L’addiction des adolescents et des jeunes aux solvants organiques – colle, aérosols, éther ou acétone, produits en vente publique à des prix accessibles –, est un phénomène global. La Tunisie y est aussi confrontée, à l’instar des autres pays maghrébins. Si on en parle aujourd’hui de plus en plus ouvertement, c’est pour mieux en identifier les causes et en prévenir les conséquences.


 


Des séquences vidéo circulant sur le net montrent des adolescents tunisiens inhalant de la colle. Les images, visiblement filmées par téléphone portable, ne sont pas très nettes. Elles ne sont ni datées ni localisées. Elles auraient pu être enregistrées dans n’importe quelle ville du Maghreb, où le phénomène est assez répandu et souvent d’ailleurs déploré par les médias. Cependant, l’accent des adolescents et l’architecture des bâtiments en arrière-plan ne laissent aucun doute: la scène se déroule bel et bien en Tunisie.
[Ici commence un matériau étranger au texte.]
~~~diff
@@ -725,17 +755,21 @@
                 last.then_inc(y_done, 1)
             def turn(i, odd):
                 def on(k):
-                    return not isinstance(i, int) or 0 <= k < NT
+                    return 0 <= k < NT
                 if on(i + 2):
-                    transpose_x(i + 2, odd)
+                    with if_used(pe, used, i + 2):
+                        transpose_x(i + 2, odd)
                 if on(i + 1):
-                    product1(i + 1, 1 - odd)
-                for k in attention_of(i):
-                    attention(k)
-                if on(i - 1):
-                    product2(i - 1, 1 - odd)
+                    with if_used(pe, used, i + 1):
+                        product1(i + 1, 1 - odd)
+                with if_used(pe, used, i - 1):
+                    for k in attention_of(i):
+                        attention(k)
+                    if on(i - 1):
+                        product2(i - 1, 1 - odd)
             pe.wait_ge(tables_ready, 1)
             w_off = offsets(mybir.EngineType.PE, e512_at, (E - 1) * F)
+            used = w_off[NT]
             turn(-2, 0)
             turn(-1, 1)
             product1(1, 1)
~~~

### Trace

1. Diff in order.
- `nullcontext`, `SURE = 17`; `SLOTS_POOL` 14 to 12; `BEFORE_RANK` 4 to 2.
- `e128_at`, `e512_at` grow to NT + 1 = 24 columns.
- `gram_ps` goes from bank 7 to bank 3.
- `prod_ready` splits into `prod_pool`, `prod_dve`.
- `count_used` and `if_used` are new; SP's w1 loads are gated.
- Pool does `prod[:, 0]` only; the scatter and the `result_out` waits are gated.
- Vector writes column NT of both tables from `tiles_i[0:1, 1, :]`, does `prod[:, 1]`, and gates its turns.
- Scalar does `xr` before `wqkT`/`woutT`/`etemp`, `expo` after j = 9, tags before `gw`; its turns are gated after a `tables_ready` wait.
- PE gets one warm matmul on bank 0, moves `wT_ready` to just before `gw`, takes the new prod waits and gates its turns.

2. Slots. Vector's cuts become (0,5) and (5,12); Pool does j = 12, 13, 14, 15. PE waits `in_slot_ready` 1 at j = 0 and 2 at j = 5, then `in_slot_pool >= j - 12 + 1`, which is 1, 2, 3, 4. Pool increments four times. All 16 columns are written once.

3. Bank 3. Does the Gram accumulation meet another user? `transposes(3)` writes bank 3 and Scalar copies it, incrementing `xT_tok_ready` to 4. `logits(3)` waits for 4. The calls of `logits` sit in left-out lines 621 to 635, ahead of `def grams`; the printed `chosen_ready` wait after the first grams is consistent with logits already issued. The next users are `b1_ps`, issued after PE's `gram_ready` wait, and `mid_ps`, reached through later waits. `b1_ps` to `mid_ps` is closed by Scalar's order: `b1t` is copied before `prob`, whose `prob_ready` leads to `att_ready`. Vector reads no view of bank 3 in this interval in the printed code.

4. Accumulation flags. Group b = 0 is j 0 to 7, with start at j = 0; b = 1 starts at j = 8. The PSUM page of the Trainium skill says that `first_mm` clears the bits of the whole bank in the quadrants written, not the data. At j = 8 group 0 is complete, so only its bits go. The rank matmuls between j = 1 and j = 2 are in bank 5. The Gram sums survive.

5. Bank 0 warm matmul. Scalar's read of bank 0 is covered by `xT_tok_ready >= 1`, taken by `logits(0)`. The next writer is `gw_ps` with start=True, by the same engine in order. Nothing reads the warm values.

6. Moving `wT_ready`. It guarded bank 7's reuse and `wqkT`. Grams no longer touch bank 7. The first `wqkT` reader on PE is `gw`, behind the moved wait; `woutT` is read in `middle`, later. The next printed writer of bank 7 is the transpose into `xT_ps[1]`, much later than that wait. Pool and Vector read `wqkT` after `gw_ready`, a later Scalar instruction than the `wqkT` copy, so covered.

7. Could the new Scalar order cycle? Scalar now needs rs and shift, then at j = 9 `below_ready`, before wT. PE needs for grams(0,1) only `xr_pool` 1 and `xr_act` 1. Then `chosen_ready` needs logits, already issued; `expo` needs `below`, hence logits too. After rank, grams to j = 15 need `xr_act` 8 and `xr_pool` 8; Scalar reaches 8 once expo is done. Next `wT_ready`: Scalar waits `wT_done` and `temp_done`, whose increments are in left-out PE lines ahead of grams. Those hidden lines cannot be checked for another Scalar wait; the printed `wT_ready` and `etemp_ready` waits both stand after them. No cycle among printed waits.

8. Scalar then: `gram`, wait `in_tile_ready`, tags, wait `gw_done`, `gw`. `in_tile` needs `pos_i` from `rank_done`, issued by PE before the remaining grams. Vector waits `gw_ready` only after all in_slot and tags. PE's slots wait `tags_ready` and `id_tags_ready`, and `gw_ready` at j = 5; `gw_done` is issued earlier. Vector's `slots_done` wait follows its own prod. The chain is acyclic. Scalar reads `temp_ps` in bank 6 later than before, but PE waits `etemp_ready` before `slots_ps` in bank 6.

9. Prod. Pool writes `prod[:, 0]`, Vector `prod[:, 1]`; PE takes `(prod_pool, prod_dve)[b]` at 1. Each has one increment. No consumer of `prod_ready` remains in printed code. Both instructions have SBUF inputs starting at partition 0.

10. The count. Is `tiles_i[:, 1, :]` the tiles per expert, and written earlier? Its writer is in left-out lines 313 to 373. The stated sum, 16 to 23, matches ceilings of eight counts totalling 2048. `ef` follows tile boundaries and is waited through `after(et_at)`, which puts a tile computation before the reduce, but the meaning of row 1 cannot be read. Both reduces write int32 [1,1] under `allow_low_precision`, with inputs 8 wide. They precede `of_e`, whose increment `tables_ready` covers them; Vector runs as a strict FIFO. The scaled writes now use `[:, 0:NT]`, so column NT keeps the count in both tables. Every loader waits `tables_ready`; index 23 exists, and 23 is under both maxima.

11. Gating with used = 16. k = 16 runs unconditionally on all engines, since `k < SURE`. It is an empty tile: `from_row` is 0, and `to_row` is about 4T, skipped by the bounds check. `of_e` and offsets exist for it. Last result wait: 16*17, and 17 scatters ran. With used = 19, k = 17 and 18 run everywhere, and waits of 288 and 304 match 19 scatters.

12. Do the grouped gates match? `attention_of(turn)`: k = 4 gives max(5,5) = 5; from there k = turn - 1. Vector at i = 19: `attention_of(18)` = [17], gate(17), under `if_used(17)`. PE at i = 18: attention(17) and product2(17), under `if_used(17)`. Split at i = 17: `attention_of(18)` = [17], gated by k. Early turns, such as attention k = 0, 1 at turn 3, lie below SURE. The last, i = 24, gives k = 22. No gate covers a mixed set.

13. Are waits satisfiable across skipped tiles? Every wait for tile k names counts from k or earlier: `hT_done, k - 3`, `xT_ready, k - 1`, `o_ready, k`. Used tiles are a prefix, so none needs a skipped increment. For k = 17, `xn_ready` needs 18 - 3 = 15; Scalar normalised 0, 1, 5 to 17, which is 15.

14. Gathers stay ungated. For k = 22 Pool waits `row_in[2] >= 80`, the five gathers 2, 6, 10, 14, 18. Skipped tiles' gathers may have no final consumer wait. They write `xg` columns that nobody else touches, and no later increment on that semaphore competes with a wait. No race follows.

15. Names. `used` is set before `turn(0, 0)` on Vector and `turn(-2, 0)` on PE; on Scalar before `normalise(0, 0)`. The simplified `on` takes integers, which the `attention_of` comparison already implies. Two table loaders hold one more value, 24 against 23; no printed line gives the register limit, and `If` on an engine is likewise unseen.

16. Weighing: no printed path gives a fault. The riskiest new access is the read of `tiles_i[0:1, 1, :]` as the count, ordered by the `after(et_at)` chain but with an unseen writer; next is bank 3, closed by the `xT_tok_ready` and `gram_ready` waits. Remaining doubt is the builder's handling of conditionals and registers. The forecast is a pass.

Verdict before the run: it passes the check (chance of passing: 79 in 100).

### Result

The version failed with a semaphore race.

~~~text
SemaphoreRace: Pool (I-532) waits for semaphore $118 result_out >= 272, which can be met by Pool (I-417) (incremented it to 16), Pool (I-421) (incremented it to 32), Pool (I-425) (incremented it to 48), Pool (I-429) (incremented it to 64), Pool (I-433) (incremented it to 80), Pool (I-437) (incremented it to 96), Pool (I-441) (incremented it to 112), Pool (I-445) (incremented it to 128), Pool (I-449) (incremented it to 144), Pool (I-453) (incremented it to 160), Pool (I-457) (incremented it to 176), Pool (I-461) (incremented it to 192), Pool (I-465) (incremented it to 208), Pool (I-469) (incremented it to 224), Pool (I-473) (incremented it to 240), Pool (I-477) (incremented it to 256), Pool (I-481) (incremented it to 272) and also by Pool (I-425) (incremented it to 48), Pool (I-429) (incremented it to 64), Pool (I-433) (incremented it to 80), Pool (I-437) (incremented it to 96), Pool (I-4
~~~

Impact catastrophique sur la santé des jeunes

On pourrait, bien sûr, s’interroger sur les motivations (malsaines) des personnes qui ont filmé ces images aussi crues que cruelles et les ont balancées sur le web, sans aucun respect pour les adolescents qu’ils ont montrés dans des postures dégradantes ni pour les internautes qu’ils ont visiblement cherché à choquer.
Mais, cela dit, on doit aussi admettre que l’addiction des adolescents aux solvants organiques, que ce soit en Tunisie, dans le Maghreb ou ailleurs, est un phénomène assez grave en soi pour que l’on évite d’en parler. Loin d’éluder ce phénomène ou de chercher à en minimise la portée, les autorités sanitaires tunisiennes essayent de l’étudier et de lui apporter les remèdes requis.
Ainsi, le 2 juillet 2009, des médecins et des universitaires, spécialistes en sciences humaines, sociales et juridiques, se sont réuni en séminaire, à Sfax, pour débattre de «la prévention de la dépendance aux solvants organiques chez l’enfant et l’adolescent».
Au cours de ce séminaire, organisé par la très dynamique Association tunisienne de la prévention de la toxicomanie (Atpt), le Dr Radhouane Chakroun, pharmacien toxicologue de l’Institut de la santé et de la sécurité au travail, a présenté les résultats d’une enquête qu’il a réalisée auprès d’un échantillon de 44 jeunes âgés de 11 à 23 ans, tous soupçonnés de pratiquer l’inhalation de colle.
Selon le médecin, l’impact de cette pratique sur la santé des jeunes est catastrophique. Et pour cause : les produits inhalés contiennent des composés pouvant causer la dépression du système nerveux central et un dysfonctionnement cardiaque.
Autre conclusion préoccupante: le nombre des candidats à l’inhalation ne cesse d’augmenter parmi les adolescents et les jeunes. Ce qui a fait dire au Pr M. L. Masmoudi, du Service de médecine du travail de l’hôpital Hédi Chaker de Sfax, que l’inhalation de produits solvants est en passe de devenir en Tunisie «un problème de santé publique».

Que faire ?
Ce problème existe aussi dans l’Algérie voisine, où une étude réalisée au cours l’année scolaire 2007-2008, auprès d’un échantillon de 33.600 élèves, par des spécialistes en psychologie pédagogique de l’Université d’Es-Sénia, à Oran, montre que «25% [de ces élèves] consomment du haschisch, 25% prennent des psychotropes et 50% sniffent de la colle» (‘‘La Voix de l’Oranie’’, 10 décembre 2008).
Quelles sont les réponses à apporter pour endiguer ce phénomène en Tunisie?
Les centres de désintoxication, comme celui d’El Amel, à Djebel El Oust, doivent être mieux outillés pour apporter les soins appropriés aux enfants accros à la colle ou à tout autre solvant.
Les parents et les éducateurs ont aussi un rôle important à jouer, en matière de prévention de ce genre de pratique parmi les plus jeunes, mais aussi d’accompagnement, social et éducatif, de ceux qui y succombent. Car les études montrent une corrélation entre l’addiction des adolescents aux solvants et leur milieu socio-familial, surtout dans les quartiers urbains défavorisés et dans les régions éloignées, où règnent le chômage, la pauvreté et la dysfonction familiale.